Can someone kindly point me in the direction of some facts/stats about the physical differences between men & women?

125 replies

kickassangel · 02/01/2012 00:02

Apart from the obvious?

I'm sure I read on a thread here, that women are only weaker physically when considering upper body strength.

So, are women broadly speaking as strong as men in their lower bodies?

I've also heard, but not seen facts about, women being better at endurance sports beyond certain levels (e.g. races longer than a marathon).

Cos I'm thinking that
a) if 2 people (male & female) of same age, weight, fitness etc were compered - would they in fact be similar in strength/speed
b) I'd love to see the results of men & women raised equally to see if they in fact turn out to be more similar wrt height, weight etc.

But I have no idea where to start looking. Please help.

OP posts:
LRDtheFeministDragon · 03/01/2012 16:18

True! Grin

kickassangel · 03/01/2012 18:04

It's just that the biological argument is so inherent in our consciousness that it's hard to refute. Hence me wanting some data.

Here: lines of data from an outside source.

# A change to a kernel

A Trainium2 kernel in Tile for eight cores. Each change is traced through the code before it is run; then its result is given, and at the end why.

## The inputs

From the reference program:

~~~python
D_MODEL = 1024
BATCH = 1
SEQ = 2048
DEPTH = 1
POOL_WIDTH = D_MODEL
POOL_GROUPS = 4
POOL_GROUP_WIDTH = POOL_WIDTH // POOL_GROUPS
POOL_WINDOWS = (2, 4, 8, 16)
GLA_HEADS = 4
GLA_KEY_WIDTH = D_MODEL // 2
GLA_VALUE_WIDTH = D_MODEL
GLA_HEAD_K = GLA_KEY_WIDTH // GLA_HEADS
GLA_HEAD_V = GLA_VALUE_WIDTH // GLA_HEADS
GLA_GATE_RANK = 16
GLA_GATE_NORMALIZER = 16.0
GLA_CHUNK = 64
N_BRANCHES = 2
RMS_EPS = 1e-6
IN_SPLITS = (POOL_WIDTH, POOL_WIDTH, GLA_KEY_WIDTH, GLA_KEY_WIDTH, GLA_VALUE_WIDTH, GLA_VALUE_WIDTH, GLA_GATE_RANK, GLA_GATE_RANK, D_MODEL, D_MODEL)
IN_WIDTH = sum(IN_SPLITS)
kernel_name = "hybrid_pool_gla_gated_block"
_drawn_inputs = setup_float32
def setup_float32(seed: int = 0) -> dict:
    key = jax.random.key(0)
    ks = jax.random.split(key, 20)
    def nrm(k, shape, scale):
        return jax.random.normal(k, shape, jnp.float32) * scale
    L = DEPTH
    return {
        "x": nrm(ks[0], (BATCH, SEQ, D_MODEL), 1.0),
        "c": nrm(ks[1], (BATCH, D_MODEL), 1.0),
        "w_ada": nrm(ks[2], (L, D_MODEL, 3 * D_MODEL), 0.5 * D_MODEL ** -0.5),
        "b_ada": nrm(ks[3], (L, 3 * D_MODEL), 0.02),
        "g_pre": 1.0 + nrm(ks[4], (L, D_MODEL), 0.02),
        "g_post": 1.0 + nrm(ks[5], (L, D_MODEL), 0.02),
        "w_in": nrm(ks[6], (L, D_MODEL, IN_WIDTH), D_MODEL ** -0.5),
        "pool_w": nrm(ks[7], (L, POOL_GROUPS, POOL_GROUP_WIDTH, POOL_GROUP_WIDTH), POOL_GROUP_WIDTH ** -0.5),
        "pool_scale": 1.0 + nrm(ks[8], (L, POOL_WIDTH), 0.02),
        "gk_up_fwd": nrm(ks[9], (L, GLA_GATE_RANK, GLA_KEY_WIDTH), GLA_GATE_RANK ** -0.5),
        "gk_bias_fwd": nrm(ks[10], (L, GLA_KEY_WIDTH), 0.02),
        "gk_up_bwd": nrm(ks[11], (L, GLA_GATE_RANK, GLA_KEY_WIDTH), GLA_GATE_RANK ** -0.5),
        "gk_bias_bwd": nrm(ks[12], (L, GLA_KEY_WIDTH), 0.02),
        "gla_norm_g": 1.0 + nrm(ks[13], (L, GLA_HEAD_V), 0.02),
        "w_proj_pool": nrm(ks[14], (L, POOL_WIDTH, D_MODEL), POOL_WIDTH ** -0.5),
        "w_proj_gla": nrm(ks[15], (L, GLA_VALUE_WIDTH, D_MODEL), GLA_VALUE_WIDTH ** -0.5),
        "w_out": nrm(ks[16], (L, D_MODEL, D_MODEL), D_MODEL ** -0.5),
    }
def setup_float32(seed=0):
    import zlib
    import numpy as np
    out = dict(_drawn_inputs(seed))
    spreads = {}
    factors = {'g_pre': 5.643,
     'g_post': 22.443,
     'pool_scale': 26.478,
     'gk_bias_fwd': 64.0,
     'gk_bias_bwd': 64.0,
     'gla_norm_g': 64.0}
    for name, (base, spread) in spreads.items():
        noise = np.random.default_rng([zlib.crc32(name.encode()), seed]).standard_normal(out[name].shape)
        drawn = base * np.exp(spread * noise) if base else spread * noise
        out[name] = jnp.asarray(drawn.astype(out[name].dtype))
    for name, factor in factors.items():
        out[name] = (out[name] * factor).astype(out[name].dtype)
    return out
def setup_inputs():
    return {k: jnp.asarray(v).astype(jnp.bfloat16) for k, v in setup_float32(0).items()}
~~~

Cos I know at some point I'll open my mouth about how absurd it is that some career is gender specific and without some facts behind me it's hard to back that up.

OP posts:
LRDtheFeministDragon · 03/01/2012 18:38

Sorry, kickass. Blush

MillyR · 03/01/2012 20:44

Physical differences between men and women are partly genetic and partly environmental. The same is true of some ethnic groups in terms of biological differences such as height.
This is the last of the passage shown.